Comme le prévoit la loi Elan, certaines villes peuvent se porter volontaires pour expérimenter le dispositif d’encadrement des loyers, déjà en vigueur à Paris, Lille et dans le territoire de Plaine-Commune dans le 93. De nouvelles villes ont récemment vu leur candidature être acceptée par le ministère en charge du Logement, et devraient appliquer l’encadrement des loyers entre fin 2021 et début 2022.

Vue de Lyon depuis la Fourvière (crédit : Unsplash / Sébastien Artaud)

La ministre déléguée au logement, Emmanuelle Wargon, a donné son feu vert début septembre à quatre nouvelles villes pour expérimenter l’encadrement des loyers :

  • Lyon et Villeurbanne
  • Bordeaux
  • Montpellier

Toutefois, il ne s’agit pour le moment qu’un accord de principe : la mesure d’encadrement n’entrera en vigueur que lorsque la préfecture aura publié les loyers de référence, soit d’ici début 2022 (date exacte inconnue pour le moment).

Un peu plus tôt, début juin, le ministère a également accepté la candidature de l’établissement Public Territorial « Est Ensemble », soit le regroupement des neuf villes de Seine-Saint-Denis suivantes : Bagnolet, Bobigny, Bondy, Le Pré-Saint-Gervais, Les Lilas, Montreuil, Noisy-le-Sec, Pantin et Romainville. Pour ce territoire, l’entrée en vigueur est attendue d’ici la fin de cette année.

Rappelons que pour prétendre à l’expérimentation de l’encadrement des loyers, les territoires volontaires avaient jusqu’à novembre 2020 pour candidater. Il ne devrait donc pas y avoir de nouvelles villes « encadrées » après celles mentionnées ci-dessus, qui viendront s’ajouter à Paris, Lille, et au territoire Plaine Commune déjà soumis à l’encadrement des loyers.

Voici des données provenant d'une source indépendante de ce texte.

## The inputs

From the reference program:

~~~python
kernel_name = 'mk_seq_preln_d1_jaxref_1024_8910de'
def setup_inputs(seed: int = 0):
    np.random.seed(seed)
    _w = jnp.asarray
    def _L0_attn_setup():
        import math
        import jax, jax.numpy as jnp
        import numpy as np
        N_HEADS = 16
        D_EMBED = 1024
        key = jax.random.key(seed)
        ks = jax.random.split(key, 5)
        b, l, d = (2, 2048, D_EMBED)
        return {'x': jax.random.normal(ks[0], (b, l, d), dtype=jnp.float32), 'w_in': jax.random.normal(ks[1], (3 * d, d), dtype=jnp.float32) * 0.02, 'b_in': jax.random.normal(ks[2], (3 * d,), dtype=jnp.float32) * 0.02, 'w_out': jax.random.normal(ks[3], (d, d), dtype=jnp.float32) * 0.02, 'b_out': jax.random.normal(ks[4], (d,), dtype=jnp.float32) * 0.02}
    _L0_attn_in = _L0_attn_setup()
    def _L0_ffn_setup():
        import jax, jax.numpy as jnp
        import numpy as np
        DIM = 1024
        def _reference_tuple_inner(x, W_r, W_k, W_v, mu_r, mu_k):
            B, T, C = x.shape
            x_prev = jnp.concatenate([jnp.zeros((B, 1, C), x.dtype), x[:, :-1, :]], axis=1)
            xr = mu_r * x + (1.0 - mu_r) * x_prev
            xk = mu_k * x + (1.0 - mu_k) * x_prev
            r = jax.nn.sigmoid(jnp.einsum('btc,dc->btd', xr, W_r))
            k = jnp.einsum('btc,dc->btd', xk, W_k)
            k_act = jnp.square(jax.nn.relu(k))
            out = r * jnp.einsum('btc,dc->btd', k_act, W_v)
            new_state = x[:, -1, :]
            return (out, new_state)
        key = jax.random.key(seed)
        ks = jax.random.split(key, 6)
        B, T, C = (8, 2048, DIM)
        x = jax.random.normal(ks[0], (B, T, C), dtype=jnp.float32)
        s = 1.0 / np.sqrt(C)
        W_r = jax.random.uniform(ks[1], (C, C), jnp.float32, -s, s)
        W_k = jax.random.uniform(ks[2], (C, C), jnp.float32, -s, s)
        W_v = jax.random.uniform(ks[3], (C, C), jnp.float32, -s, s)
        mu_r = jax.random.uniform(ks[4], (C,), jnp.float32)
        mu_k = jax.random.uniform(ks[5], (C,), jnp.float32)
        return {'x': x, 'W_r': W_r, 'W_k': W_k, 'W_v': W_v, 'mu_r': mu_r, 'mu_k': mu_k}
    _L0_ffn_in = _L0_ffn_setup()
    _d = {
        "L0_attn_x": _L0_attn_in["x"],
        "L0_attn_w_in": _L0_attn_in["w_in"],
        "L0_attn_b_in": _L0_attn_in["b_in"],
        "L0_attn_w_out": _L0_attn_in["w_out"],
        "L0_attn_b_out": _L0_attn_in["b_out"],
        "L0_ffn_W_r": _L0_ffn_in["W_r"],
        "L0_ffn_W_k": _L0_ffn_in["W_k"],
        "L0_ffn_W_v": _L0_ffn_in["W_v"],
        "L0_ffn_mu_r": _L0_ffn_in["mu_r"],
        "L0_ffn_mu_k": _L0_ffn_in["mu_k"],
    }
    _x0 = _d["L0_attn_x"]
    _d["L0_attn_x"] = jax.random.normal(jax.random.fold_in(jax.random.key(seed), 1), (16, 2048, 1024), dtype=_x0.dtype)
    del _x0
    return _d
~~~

Il est intéressant de noter que toutes les candidatures de villes n’ont pas été retenues : la métropole grenobloise ainsi que les onze villes de l’établissement Public Territorial Grand Orly Seine Bièvre ont reçu une fin de non-recevoir car le Gouvernement a jugé que les quatre conditions prévues par la loi n’étaient pas réunies localement, à savoir :

  • un écart important entre le niveau moyen de loyer constaté dans le parc locatif privé et le loyer moyen dans le parc locatif social ;
  • un niveau de loyer médian élevé ;
  • un faible taux de logements commencés rapporté aux logements existants sur les cinq dernières années ;
  • des perspectives limitées de production pluriannuelle de logements inscrites dans le programme local de l’habitat et de faibles perspectives d’évolution de celle-ci.